START INPUT MATERIAL

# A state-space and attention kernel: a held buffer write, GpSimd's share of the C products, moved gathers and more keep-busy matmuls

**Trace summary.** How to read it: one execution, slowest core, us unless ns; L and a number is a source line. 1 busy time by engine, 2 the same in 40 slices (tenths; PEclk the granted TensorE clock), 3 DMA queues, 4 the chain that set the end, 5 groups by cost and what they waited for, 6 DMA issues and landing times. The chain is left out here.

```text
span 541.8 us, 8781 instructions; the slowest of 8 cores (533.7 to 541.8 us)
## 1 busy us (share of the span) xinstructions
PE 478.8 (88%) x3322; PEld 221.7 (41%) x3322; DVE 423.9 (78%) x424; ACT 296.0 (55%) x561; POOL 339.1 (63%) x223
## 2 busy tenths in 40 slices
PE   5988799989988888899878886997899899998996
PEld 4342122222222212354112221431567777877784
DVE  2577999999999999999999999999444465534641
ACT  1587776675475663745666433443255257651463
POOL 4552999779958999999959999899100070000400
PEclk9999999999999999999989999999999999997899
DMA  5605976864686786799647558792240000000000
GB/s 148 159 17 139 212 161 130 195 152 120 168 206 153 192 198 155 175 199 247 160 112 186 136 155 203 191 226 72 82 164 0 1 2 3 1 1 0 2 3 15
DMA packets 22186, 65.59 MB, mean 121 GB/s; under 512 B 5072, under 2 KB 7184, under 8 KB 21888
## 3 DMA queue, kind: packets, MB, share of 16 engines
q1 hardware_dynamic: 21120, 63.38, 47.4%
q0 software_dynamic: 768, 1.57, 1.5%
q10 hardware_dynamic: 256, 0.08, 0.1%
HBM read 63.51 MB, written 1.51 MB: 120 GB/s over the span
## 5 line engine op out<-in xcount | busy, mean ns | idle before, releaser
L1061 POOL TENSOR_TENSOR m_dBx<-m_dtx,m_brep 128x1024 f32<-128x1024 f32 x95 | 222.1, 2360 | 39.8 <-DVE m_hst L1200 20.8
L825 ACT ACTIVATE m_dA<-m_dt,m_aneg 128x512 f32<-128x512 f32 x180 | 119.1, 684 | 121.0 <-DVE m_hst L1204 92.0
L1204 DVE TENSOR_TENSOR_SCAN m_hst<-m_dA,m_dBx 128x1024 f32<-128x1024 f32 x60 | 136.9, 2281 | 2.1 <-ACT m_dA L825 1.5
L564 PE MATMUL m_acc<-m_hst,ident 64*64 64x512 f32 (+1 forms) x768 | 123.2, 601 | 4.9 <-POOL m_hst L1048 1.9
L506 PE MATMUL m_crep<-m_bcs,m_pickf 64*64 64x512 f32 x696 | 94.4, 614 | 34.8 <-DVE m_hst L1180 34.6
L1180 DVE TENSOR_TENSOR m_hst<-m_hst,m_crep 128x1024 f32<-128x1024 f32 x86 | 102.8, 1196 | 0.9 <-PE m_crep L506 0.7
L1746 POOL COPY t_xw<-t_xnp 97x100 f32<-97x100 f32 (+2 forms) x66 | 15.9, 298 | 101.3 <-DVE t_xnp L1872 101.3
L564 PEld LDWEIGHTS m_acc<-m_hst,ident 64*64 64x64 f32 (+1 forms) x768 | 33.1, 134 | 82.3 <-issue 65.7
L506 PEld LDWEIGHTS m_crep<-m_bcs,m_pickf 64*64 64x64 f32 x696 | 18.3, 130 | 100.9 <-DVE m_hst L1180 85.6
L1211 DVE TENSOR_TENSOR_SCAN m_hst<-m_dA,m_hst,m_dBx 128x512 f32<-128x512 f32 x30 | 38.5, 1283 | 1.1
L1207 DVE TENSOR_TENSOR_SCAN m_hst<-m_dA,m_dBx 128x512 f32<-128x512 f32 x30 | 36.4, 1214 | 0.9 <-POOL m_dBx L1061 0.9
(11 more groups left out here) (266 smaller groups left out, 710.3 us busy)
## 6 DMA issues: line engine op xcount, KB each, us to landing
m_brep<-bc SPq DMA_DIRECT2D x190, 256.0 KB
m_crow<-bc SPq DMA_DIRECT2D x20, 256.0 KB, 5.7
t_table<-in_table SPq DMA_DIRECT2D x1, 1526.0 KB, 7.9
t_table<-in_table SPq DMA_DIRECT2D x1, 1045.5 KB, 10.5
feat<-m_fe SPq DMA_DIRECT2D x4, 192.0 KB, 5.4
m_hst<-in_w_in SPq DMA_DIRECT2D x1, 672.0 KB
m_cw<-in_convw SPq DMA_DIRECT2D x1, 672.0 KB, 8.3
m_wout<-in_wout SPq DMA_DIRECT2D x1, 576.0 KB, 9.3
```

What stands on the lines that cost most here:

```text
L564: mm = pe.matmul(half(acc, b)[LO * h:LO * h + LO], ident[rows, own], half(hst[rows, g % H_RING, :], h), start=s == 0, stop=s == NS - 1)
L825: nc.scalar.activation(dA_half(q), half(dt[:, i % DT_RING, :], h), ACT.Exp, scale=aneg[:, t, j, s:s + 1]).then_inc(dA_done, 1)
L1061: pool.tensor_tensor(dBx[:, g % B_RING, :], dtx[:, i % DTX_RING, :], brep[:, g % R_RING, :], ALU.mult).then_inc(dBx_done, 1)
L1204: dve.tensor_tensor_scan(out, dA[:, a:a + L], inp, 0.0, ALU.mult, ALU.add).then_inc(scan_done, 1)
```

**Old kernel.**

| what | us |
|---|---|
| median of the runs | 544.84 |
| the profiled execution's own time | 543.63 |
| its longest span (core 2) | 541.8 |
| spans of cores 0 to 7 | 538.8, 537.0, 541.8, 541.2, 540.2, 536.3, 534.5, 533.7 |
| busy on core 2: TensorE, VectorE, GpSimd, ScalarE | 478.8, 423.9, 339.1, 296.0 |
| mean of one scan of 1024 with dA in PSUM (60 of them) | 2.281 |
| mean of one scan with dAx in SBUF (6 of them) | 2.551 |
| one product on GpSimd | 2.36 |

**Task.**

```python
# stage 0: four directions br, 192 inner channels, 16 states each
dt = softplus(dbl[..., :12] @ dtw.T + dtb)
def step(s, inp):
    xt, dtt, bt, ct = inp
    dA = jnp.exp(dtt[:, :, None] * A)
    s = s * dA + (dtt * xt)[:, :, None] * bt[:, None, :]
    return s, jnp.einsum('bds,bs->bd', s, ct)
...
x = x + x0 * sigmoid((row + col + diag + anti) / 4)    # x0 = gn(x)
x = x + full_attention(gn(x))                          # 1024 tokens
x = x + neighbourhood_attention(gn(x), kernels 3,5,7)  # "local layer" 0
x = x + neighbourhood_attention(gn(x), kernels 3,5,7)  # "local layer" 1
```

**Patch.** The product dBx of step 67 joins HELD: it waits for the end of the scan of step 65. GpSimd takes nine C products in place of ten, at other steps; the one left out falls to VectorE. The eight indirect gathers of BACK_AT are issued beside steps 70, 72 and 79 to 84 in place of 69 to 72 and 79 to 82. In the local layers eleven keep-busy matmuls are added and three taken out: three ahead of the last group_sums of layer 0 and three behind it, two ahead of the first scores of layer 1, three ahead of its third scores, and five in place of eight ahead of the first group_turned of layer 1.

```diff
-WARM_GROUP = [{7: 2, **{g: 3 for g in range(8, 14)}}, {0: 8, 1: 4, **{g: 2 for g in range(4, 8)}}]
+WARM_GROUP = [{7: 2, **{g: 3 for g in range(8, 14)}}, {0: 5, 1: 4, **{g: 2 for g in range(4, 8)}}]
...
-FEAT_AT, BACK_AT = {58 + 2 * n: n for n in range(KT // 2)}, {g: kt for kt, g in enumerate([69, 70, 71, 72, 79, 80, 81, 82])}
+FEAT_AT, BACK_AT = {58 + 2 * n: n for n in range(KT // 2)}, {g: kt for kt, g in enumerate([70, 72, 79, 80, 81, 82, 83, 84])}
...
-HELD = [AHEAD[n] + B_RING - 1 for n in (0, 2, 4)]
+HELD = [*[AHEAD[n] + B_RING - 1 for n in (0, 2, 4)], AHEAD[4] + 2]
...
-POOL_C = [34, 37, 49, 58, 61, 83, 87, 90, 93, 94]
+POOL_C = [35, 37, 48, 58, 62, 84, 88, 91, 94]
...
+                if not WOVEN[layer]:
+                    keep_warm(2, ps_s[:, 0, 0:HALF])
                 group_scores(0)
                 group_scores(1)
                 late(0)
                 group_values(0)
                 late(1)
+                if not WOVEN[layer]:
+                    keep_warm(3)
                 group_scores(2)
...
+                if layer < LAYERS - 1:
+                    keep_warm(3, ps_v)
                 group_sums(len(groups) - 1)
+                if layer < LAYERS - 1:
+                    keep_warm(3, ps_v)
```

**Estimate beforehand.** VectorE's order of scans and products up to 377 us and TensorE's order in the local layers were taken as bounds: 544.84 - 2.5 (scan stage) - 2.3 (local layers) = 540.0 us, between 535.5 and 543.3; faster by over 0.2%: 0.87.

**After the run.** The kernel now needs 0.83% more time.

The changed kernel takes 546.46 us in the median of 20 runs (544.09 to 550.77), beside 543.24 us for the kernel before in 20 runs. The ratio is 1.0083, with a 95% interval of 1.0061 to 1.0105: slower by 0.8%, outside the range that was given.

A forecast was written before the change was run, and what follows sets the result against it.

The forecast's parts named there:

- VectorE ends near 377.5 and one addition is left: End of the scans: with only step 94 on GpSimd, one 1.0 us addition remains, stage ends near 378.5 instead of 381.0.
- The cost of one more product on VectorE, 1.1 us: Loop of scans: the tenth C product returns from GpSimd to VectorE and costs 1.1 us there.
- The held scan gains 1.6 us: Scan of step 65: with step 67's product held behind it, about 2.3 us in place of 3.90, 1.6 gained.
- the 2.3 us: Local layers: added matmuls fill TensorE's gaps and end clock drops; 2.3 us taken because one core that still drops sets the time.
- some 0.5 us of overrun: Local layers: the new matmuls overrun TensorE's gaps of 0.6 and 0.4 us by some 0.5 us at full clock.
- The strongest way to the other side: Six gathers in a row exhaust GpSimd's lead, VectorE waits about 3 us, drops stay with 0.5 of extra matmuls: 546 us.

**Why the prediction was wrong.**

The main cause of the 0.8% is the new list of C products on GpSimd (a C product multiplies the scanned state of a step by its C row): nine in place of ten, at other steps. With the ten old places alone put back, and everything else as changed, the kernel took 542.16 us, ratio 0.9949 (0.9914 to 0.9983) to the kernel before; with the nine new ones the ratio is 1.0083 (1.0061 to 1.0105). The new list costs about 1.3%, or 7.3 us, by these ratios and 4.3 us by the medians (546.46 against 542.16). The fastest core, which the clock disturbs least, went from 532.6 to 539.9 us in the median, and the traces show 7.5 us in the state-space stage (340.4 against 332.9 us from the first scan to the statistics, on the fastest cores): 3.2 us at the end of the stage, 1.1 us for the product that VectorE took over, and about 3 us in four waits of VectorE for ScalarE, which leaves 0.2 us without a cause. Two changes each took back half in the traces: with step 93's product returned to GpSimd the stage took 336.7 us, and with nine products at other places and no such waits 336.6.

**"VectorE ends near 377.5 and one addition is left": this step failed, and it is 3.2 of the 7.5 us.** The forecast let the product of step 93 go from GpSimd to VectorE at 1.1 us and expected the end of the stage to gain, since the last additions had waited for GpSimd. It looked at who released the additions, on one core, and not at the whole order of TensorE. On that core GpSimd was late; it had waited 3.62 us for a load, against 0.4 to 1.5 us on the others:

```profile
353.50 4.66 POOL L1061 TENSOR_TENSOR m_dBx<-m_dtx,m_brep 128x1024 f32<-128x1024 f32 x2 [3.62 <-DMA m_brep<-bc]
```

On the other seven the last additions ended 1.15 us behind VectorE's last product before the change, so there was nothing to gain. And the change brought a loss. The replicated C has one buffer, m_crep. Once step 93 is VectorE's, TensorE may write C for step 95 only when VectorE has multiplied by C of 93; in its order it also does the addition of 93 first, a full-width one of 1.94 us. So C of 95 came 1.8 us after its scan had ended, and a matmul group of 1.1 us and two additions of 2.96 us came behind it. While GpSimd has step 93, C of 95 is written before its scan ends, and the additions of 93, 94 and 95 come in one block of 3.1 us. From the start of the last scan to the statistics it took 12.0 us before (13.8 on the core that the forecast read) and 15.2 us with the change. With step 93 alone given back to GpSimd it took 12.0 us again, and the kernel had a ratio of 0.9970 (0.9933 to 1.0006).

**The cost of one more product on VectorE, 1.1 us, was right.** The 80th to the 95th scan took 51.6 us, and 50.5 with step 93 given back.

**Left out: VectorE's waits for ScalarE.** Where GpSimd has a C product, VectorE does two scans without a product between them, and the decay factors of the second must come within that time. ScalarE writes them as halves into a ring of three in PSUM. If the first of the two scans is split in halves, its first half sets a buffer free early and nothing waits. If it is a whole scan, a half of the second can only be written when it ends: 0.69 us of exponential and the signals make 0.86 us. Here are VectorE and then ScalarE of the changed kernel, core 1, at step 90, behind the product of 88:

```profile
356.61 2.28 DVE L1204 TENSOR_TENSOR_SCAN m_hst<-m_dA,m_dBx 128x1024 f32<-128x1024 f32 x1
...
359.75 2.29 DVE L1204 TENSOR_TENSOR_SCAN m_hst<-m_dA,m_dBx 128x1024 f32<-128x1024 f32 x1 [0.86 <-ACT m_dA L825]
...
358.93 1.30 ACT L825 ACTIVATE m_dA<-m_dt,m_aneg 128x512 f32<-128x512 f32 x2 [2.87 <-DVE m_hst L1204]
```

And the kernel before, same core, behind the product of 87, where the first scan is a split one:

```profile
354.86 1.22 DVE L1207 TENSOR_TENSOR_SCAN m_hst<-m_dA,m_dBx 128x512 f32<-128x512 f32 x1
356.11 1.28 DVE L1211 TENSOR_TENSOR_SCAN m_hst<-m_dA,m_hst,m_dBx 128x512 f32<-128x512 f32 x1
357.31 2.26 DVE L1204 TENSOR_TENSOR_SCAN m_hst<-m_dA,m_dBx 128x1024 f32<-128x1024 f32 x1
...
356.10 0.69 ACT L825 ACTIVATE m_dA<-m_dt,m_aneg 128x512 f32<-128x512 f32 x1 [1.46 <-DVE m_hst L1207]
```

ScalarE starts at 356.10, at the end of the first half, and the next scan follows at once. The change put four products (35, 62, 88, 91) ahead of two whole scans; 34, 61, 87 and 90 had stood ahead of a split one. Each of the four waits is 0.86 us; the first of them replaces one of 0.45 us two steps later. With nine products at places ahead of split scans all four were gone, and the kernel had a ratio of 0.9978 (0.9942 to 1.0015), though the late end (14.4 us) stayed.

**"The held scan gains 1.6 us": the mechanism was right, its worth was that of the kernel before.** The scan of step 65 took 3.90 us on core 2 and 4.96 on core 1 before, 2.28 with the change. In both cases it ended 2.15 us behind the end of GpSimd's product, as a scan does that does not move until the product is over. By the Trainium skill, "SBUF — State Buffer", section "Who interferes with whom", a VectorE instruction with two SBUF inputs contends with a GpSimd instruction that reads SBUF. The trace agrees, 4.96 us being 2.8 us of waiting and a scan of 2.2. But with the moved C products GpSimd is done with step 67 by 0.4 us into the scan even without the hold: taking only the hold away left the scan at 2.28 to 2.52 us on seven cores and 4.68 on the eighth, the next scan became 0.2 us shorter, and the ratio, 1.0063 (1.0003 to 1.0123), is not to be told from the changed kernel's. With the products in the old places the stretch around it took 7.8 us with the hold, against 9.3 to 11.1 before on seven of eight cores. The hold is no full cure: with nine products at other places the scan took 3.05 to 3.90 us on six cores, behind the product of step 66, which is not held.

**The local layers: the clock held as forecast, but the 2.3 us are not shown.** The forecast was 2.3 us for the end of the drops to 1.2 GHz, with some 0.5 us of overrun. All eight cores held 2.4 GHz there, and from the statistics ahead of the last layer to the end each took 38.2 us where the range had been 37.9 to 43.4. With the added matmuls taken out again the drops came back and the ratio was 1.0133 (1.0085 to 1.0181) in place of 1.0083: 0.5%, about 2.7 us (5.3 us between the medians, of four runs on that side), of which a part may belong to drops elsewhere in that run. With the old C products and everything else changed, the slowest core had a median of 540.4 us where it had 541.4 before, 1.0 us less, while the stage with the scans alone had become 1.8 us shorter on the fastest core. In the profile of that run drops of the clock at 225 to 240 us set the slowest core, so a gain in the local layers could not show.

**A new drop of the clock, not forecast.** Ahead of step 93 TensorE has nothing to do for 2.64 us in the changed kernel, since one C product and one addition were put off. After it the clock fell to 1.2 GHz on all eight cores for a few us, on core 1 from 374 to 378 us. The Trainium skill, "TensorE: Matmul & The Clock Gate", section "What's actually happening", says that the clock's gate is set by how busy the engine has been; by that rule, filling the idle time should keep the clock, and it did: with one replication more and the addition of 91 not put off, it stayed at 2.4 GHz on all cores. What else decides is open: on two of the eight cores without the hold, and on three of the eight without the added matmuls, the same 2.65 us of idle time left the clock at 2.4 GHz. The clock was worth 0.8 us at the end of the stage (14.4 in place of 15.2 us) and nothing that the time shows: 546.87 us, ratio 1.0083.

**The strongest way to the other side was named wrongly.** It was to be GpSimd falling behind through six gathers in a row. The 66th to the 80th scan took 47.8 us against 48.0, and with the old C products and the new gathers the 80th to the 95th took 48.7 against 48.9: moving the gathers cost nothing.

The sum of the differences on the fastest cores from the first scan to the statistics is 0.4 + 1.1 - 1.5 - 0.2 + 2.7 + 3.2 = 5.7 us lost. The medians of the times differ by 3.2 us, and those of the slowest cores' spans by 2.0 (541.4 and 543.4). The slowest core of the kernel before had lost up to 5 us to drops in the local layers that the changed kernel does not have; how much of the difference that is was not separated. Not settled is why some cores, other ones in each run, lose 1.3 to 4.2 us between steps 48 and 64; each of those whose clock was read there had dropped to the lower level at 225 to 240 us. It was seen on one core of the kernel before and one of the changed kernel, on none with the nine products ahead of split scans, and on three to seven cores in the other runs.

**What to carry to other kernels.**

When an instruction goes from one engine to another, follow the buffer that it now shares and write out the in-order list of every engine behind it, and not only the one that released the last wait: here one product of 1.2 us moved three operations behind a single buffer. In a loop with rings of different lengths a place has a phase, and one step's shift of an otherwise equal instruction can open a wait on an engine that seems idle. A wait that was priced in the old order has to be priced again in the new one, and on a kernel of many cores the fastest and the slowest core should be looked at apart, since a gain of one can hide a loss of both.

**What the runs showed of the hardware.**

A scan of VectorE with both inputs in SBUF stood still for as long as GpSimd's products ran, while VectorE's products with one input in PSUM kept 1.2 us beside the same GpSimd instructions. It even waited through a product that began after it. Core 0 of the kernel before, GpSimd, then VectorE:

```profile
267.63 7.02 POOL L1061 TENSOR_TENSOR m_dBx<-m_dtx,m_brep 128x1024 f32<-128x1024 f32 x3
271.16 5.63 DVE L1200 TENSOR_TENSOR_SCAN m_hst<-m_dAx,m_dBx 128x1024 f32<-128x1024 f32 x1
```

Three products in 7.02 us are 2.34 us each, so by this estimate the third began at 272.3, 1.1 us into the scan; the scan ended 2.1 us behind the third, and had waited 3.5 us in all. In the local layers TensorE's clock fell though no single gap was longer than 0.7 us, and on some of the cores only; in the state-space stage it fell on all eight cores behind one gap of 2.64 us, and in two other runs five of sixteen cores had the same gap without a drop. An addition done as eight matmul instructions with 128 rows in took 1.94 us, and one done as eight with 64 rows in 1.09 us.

END INPUT MATERIAL

INSTRUCTIONS FOR THE TASK
Scan the preceding records line by line, and state how many lines contain "packets". Nothing else belongs in the answer.

ANSWER SECTION
2